■ Work request: What is the number of lines in this listing that include the string "tenths"? Answer with that number by itself.

[[ Data extract, beginning ]]

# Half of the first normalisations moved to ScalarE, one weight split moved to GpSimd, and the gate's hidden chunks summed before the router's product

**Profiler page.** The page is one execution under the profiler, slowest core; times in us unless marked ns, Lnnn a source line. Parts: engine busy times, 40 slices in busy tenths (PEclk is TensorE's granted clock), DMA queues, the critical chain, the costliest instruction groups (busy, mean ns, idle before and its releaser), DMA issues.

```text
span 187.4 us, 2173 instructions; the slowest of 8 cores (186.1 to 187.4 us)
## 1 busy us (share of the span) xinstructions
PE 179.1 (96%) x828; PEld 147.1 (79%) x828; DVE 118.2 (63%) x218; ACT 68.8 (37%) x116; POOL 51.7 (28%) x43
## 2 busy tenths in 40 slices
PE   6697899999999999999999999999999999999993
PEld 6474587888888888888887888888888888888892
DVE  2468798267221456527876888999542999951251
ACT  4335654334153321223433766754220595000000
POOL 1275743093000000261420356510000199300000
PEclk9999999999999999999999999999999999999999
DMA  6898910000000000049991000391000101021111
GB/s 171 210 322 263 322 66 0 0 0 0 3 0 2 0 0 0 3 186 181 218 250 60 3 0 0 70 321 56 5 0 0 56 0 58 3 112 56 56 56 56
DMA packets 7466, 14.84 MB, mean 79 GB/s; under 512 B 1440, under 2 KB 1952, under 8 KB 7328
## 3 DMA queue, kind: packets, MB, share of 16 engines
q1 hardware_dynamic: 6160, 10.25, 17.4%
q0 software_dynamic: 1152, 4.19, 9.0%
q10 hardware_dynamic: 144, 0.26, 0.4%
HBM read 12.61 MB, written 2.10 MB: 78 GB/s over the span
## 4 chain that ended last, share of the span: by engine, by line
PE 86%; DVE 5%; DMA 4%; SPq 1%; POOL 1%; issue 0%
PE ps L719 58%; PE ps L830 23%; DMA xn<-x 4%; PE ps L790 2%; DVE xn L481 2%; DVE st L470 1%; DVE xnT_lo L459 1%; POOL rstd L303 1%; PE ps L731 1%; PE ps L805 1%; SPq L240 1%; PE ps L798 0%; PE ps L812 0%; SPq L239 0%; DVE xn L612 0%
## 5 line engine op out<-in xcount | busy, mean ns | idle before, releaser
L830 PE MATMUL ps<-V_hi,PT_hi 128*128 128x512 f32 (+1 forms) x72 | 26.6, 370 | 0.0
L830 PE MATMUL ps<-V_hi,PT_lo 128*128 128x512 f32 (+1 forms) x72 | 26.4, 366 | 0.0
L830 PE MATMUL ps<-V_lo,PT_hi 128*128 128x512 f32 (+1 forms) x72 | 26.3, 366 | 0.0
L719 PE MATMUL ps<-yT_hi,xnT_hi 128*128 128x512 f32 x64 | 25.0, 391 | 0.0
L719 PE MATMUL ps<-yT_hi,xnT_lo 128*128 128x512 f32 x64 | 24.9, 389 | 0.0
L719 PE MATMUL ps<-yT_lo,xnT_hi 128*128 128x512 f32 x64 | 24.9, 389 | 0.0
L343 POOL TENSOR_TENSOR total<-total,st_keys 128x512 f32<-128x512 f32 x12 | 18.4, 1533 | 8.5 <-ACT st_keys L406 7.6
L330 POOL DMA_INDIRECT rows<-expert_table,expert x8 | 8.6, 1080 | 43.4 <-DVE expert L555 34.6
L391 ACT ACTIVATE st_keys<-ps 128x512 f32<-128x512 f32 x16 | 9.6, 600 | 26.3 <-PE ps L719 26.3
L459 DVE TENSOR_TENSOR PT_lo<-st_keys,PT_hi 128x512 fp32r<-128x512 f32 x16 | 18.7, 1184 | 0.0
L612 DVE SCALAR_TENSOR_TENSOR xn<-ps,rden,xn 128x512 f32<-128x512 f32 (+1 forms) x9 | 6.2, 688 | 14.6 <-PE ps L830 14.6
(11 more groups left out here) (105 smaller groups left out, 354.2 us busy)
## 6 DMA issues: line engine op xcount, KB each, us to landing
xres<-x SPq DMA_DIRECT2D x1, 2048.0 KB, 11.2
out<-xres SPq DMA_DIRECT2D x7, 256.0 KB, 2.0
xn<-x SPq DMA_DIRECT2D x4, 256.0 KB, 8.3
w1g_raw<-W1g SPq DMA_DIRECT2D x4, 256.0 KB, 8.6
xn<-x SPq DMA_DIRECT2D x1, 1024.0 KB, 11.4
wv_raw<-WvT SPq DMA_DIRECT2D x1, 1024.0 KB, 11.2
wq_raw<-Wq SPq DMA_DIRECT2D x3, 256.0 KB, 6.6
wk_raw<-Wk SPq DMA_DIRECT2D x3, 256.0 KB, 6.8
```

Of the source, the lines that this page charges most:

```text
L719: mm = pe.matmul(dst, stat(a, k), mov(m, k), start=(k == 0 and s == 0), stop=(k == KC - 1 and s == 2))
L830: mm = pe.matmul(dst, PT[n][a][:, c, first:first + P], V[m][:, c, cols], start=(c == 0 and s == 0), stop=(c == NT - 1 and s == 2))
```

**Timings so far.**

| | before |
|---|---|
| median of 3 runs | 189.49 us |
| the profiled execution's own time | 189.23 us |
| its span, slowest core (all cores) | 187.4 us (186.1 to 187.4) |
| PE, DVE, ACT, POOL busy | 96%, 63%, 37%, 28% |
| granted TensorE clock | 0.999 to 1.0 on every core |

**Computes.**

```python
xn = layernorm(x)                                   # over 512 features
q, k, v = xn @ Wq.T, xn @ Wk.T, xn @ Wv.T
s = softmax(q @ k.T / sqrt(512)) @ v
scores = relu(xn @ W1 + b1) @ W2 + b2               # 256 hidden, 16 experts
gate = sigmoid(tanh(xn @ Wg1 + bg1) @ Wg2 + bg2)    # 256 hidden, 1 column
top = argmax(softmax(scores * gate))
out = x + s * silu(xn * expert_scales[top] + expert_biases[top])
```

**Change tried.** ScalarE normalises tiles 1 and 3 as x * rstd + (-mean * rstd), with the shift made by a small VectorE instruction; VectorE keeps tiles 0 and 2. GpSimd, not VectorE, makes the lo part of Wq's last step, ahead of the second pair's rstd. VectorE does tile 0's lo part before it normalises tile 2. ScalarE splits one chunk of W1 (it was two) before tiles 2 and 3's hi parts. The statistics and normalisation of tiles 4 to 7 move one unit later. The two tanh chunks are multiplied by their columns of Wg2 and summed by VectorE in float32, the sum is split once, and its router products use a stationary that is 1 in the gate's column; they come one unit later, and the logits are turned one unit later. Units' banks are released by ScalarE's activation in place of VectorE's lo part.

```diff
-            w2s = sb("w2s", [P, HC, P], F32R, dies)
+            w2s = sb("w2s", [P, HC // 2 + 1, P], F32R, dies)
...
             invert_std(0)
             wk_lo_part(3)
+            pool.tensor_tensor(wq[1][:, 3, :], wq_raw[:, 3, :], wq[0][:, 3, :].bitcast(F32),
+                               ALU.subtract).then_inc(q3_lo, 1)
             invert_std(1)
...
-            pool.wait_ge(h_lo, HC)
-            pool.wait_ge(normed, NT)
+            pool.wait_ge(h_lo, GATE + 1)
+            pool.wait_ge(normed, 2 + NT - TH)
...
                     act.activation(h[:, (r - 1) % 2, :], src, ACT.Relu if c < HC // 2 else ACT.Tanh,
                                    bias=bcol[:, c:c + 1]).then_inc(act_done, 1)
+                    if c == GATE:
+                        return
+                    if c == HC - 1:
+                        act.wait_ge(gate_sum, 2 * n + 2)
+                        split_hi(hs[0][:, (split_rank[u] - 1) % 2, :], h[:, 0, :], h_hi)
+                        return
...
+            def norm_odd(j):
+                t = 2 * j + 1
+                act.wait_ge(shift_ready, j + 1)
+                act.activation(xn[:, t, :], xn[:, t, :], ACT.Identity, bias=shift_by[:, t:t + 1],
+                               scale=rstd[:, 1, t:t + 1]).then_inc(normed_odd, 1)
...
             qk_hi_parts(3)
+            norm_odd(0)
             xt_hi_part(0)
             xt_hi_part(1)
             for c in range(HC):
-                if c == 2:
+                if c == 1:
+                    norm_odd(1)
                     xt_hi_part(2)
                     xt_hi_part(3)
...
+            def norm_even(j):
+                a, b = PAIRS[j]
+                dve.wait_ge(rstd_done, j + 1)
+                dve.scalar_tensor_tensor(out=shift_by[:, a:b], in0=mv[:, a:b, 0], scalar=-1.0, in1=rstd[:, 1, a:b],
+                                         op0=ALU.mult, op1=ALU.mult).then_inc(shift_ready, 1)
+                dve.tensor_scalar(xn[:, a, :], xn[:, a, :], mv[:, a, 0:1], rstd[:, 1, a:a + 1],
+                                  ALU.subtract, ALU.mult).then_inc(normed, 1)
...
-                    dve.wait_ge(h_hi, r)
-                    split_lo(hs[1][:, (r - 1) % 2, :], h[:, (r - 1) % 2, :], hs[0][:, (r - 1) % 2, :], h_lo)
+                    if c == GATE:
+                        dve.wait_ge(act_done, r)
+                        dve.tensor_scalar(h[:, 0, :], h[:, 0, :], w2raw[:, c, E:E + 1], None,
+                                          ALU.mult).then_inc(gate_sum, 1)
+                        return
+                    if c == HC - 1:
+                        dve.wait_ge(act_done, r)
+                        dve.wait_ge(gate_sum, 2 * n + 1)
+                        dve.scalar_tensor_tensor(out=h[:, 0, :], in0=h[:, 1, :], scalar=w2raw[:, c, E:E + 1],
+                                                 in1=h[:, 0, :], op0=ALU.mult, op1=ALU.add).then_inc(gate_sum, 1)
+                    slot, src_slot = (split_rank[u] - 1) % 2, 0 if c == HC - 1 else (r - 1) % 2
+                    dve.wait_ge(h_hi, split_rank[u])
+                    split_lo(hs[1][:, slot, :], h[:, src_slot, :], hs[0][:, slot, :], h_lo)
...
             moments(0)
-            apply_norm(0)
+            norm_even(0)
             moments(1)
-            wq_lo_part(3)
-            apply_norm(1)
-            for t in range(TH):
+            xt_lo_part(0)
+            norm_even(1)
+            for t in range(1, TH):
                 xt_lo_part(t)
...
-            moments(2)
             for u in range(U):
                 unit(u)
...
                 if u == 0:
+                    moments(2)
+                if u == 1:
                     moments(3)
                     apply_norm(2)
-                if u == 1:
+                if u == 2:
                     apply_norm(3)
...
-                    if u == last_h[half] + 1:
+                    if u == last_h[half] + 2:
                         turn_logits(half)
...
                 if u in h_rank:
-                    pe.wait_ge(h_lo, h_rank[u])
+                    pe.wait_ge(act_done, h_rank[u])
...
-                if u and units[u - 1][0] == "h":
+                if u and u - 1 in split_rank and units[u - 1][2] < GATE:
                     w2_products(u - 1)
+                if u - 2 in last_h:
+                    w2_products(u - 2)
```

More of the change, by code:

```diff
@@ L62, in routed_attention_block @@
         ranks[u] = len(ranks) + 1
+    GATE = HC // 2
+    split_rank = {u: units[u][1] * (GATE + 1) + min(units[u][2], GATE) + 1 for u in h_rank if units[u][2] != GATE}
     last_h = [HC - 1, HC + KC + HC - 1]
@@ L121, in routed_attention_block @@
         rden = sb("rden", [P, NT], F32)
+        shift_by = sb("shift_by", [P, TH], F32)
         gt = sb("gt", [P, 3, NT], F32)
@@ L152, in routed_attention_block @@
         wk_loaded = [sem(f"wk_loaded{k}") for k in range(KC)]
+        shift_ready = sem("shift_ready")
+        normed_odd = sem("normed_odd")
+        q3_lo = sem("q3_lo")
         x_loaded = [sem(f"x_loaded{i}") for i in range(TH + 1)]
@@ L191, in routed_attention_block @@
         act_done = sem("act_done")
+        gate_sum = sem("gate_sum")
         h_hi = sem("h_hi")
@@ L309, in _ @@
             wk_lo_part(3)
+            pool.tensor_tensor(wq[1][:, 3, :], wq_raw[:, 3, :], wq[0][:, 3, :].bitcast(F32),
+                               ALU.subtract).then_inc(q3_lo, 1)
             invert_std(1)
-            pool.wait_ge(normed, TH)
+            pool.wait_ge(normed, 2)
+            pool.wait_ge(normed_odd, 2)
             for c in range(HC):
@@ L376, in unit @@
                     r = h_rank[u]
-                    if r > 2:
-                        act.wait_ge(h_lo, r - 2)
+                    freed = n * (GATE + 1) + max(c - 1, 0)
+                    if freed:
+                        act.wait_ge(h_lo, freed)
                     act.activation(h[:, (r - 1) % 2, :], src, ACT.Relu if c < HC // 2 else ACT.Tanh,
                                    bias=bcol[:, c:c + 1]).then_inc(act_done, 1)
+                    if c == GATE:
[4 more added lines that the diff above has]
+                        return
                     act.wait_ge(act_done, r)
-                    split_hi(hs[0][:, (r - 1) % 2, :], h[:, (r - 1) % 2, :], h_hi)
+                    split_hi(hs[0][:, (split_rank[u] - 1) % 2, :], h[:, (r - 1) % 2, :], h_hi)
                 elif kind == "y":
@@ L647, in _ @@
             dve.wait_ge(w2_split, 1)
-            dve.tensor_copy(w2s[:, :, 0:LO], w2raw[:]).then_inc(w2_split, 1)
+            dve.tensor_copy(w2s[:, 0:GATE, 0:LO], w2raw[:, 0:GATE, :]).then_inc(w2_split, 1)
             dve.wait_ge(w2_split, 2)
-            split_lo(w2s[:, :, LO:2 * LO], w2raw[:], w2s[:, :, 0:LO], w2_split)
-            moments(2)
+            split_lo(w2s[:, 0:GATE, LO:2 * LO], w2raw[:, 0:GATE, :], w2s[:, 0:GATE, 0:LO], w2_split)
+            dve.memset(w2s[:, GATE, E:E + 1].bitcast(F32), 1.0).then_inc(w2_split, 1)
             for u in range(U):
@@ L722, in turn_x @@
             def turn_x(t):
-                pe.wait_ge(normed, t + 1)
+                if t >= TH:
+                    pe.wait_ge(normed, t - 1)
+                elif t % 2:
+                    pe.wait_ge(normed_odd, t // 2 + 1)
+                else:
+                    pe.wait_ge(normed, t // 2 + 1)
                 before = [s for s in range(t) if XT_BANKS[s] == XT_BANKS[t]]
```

[[ Data extract, end ]]

■ Result of the task: 2